P.A.S. SODIUM is a Antitubercular Agent that works by P. A. S. (p-aminosalicylic acid) sodium is a bacteriostatic agent that competitively inhibits the synthesis of folic acid in Mycobacterium tuberculosis by antagonizing the incorporation of p-aminobenzoic acid (PABA) into dihydrofolate. It is selective for mycobacterial folate synthase.. PASKALIUM is a Antitubercular Agent that works by PASKALIUM is a prodrug of para-aminosalicylic acid (PAS); PAS inhibits folic acid synthesis by competing with para-aminobenzoic acid (PABA) in Mycobacterium tuberculosis.. They differ in pharmacokinetic profiles, FDA-approved indications, and side effect profiles.

2. Which is stronger: P.A.S. SODIUM or PASKALIUM?

Potency comparisons between P.A.S. SODIUM and PASKALIUM depend on the specific clinical indication. These are both Antitubercular Agent agents and are not directly interchangeable by dose. A physician or clinical pharmacist should guide any therapeutic switching decisions.

3. What is the standard dosing for P.A.S. SODIUM vs PASKALIUM?

The standard adult dose of P.A.S. SODIUM is: Oral: 4 g three times daily (total daily dose 12 g); IV: 12 g daily in 2-4 divided doses.. The standard adult dose of PASKALIUM is: PASKALIUM is a fictional drug. Standard dosing hypothetical: 500 mg orally once daily.. Dosing should always be individualized based on indication, renal and hepatic function, age, and other patient factors.

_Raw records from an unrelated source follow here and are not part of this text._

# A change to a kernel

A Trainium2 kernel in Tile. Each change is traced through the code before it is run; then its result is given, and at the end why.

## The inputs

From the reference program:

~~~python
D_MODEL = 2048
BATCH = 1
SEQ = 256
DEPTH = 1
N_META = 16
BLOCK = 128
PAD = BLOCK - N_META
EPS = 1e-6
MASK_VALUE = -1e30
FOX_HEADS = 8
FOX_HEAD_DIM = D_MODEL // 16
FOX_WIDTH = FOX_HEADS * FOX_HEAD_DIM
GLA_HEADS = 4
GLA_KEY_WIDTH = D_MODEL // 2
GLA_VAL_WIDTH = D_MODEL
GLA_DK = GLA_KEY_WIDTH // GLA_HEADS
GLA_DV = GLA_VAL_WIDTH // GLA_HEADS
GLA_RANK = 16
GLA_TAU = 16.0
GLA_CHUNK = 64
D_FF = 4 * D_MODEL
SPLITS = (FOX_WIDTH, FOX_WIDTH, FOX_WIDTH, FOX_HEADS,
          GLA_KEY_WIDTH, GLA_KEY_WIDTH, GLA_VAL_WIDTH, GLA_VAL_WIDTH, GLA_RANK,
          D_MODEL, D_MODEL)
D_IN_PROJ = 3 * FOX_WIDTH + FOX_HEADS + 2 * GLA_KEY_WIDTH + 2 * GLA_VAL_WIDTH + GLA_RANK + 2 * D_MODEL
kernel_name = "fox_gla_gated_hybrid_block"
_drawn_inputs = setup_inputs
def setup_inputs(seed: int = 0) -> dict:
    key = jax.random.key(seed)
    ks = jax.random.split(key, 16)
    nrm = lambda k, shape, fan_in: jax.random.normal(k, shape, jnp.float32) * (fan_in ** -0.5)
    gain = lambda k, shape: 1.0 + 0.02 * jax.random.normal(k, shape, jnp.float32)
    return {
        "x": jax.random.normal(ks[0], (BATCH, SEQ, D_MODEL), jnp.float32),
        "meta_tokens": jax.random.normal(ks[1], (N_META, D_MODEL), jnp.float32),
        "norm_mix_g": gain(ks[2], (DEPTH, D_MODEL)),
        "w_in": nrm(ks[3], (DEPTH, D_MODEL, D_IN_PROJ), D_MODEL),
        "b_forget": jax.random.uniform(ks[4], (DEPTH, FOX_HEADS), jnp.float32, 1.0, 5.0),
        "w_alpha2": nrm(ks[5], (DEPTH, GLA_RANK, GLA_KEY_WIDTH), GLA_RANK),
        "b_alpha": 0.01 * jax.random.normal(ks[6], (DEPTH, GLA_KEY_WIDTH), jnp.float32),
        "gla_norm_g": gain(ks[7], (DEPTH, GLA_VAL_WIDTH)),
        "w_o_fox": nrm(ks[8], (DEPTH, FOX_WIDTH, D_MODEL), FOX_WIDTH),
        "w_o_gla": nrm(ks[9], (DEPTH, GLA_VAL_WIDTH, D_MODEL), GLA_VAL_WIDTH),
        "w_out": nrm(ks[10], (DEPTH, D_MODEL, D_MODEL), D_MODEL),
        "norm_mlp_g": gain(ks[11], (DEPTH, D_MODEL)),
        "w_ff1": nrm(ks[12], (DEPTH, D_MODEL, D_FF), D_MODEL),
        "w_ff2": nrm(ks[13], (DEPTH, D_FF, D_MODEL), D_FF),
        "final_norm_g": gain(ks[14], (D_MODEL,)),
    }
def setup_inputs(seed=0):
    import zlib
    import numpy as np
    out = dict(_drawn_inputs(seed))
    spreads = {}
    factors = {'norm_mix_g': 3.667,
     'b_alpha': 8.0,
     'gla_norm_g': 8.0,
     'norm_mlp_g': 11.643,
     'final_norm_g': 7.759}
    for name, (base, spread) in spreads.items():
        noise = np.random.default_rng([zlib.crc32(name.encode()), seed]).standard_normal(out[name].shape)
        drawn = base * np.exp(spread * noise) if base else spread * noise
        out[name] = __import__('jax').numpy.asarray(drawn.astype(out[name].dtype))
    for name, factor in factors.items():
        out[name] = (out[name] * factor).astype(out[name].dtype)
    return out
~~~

4. Can you take P.A.S. SODIUM and PASKALIUM together?

No direct drug-drug interaction has been formally documented between P.A.S. SODIUM and PASKALIUM in current clinical databases. However, individual patient risk factors including other medications, organ function, and comorbidities should always be evaluated by a qualified healthcare provider.

5. Are P.A.S. SODIUM and PASKALIUM safe during pregnancy?

The maternal-fetal safety profiles differ. P.A.S. SODIUM is classified as Category C. First trimester: No evidence of teratogenicity in human studies; limited animal data show no adverse effects. Second trimester: No specific risks identified. Third trimester: No kn. PASKALIUM is classified as Category C. PASKALIUM (potassium chloride) is not teratogenic. No fetal risks are expected at therapeutic doses. However, maternal hypokalemia or hyperkalemia may adversely affect fetal outcom. Always consult a maternal-fetal medicine specialist before taking either drug during pregnancy or lactation.